The reason? ‘Sewer service,’ a phrase that refers to an old practice of process servers, or the people hired to hand court documents to defendants, throwing those papers in the sewer rather than delivering them.

While servers may not be literally trashing papers anymore, a New York Focus investigation has found that even after New York City and the state court system implemented reforms to fix the issue, servers are still failing to inform defendants about consumer debt lawsuits against them.

To understand the issue, we reviewed court records, analyzed complaints to regulators, and spoke with consumer attorneys across the city.

Here are five key takeaways from our investigation.

Most People Don’t Respond to Lawsuits Against Them

From 2019 to 2023, defendants only responded to about 17 percent of the 366,000 consumer credit lawsuits brought against them in New York City courts, according to data we obtained through a public records request.

“In my experience, it’s super rare for people to get a court document and just ignore it, because people are afraid of the consequences,” said Elena Rodriguez, an attorney with the New Economy Project, an advocacy group that works on economic justice issues. “It’s serious to be sued, so for only 17 percent of people to answer … I think it points strongly to sewer service.”

Process Servers Sometimes Make Implausible Claims

Servers have to submit affidavits to the court confirming that they successfully reached a defendant or made the required attempts.

But sometimes those affidavits describe impossible scenarios: A review of recent lawsuits shows servers claiming to have served two addresses miles apart within minutes, or to have served a person who doesn’t exist.

New York Focus also reviewed the cases of people who called the New Economy Project’s New York City Financial Justice Hotline for help.
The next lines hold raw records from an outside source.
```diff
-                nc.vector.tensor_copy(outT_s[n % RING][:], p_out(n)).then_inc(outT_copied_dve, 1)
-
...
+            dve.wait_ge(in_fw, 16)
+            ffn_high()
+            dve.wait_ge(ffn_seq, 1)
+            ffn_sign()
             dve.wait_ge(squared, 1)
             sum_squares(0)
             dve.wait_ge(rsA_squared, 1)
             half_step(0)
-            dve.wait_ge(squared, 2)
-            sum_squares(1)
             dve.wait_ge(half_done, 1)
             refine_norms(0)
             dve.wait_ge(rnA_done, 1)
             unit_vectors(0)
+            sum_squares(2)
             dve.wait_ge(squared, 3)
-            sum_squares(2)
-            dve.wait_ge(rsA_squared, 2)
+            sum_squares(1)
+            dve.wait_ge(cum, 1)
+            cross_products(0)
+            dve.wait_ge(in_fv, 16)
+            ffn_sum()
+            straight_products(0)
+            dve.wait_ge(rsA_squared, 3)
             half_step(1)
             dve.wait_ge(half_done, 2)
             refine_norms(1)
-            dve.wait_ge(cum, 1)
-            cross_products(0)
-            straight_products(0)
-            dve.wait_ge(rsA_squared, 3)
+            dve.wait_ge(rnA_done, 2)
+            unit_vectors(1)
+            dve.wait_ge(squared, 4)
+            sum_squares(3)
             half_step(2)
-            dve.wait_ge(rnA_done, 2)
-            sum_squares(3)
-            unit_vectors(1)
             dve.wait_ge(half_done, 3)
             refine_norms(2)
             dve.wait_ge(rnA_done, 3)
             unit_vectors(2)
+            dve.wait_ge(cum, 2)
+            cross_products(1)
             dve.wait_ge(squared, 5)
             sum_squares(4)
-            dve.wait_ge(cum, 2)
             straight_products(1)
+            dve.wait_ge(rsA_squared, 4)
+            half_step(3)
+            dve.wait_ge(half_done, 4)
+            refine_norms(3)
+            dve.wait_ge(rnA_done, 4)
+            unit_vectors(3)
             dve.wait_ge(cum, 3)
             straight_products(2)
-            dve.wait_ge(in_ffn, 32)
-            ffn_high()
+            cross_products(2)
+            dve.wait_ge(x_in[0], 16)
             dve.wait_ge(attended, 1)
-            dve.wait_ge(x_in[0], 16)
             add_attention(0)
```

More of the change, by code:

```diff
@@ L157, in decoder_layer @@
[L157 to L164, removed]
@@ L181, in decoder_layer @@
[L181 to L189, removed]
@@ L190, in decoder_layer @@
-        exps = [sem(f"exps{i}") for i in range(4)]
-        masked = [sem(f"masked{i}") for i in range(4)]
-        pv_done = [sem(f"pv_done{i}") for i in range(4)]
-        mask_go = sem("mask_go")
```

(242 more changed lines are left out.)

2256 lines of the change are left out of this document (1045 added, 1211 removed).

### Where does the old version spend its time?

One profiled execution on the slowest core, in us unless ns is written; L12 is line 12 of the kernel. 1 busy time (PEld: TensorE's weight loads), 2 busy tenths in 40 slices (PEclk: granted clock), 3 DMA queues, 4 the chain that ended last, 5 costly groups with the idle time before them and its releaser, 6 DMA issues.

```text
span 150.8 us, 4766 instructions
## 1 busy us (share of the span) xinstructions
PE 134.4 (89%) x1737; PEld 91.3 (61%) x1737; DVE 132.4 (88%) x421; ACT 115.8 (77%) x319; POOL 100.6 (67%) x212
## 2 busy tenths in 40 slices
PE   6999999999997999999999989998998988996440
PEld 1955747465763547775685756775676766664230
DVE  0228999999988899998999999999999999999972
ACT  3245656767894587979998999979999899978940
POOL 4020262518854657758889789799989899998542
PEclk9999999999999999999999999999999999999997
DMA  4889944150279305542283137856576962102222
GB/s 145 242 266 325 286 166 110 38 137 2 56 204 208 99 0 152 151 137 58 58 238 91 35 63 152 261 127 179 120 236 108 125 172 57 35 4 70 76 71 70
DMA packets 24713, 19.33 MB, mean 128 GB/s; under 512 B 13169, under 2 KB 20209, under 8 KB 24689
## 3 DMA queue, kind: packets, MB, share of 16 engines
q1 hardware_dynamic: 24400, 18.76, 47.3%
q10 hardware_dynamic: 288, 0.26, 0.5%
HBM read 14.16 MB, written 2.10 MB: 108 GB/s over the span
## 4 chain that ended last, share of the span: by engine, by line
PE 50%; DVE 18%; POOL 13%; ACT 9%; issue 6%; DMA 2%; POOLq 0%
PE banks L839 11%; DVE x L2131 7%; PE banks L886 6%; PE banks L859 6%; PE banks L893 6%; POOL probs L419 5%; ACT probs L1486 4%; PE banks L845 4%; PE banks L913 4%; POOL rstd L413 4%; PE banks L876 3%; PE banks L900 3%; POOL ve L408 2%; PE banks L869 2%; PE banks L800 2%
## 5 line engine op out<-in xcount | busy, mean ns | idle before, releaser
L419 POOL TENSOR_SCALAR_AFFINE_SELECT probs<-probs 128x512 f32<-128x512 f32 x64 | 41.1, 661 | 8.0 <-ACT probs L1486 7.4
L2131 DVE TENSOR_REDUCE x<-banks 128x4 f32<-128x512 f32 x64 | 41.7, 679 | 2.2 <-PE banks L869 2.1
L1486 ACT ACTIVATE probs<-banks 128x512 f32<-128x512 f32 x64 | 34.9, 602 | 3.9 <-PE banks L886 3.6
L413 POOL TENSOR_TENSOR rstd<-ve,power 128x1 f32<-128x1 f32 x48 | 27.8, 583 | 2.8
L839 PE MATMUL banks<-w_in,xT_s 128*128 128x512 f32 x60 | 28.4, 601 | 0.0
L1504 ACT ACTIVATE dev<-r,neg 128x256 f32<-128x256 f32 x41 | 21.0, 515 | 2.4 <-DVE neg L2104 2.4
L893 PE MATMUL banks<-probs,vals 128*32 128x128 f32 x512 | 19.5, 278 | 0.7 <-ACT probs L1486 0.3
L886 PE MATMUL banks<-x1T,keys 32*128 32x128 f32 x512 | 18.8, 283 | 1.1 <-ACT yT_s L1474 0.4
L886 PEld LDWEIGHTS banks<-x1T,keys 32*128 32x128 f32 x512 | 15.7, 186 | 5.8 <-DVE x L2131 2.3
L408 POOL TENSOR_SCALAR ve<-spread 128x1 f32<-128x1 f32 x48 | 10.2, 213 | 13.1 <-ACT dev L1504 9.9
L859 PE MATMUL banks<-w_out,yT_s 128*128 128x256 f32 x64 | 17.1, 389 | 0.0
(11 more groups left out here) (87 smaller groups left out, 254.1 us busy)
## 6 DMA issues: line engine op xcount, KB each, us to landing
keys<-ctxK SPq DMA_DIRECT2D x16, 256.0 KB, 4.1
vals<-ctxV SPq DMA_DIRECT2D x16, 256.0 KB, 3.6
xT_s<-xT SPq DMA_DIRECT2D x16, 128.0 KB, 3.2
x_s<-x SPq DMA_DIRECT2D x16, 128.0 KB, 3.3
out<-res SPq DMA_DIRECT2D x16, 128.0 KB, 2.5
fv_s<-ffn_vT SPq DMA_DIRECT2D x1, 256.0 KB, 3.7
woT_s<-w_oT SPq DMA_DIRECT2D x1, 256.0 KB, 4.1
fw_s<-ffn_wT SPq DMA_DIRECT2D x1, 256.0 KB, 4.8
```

In some cases, according to callers, the servers’ affidavits contained clearly inaccurate physical descriptions of them. One claimed to have served a woman, though the defendant was a man; another claimed to have served a white person when the defendant was Black. And in one case, a defendant was on an airplane when the affidavit of service alleged he was handed court papers.

Help us keep reporting this story. Have you experienced fraudulent service? Have your wages been garnished over a lawsuit you didn't know about? Email our reporters at julia@nysfocus.com and sam@nysfocus.com.

Despite Reforms, Fraudulent Practices Persist

In 2010, New York City tried to tackle the problem. The city agency that regulates process servers imposed new requirements: Servers had to take a licensing test, maintain electronic logbooks of their service, and carry a GPS tracker.

A few years later, the state court system announced reforms requiring creditors to provide more evidence when suing for unpaid debts and a new court policy to mail defendants a notice of the lawsuit against them.

Some attorneys who work on consumer issues told New York Focus they thought the changes had led to minor or even substantial improvements in service. But others said the problem has worsened, because regulators and judges tasked with monitoring it became less vigilant as a result. And they said process servers have figured out how to bypass the regulations.

“It didn’t get better,” said Shanna Tallarico, formerly the project director of the consumer protection unit at the nonprofit New York Legal Assistance Group. “The lies just changed.”

A federal lawsuit that the group filed alleged two process servers had visited defendants’ addresses to maintain their GPS records, but failed to actually serve anyone.

Limited Enforcement Doesn’t Stop Bad Actors

The city department that licenses process servers can also fine them or suspend a license if servers break the rules. But consumer attorneys say the agency’s efforts are too infrequent and the penalties are too small to ensure compliance with the rules.

Judges can also investigate claims that people haven’t been served properly by holding a “traverse hearing,” a court proceeding wherein a judge investigates whether a party was properly served. If it turns out they weren’t, the judge can dismiss the case. But judges rarely hold the hearings: Between 2019 and 2024, New York City judges held 656 traverse hearings out of the 434,000 consumer credit cases filed in those years.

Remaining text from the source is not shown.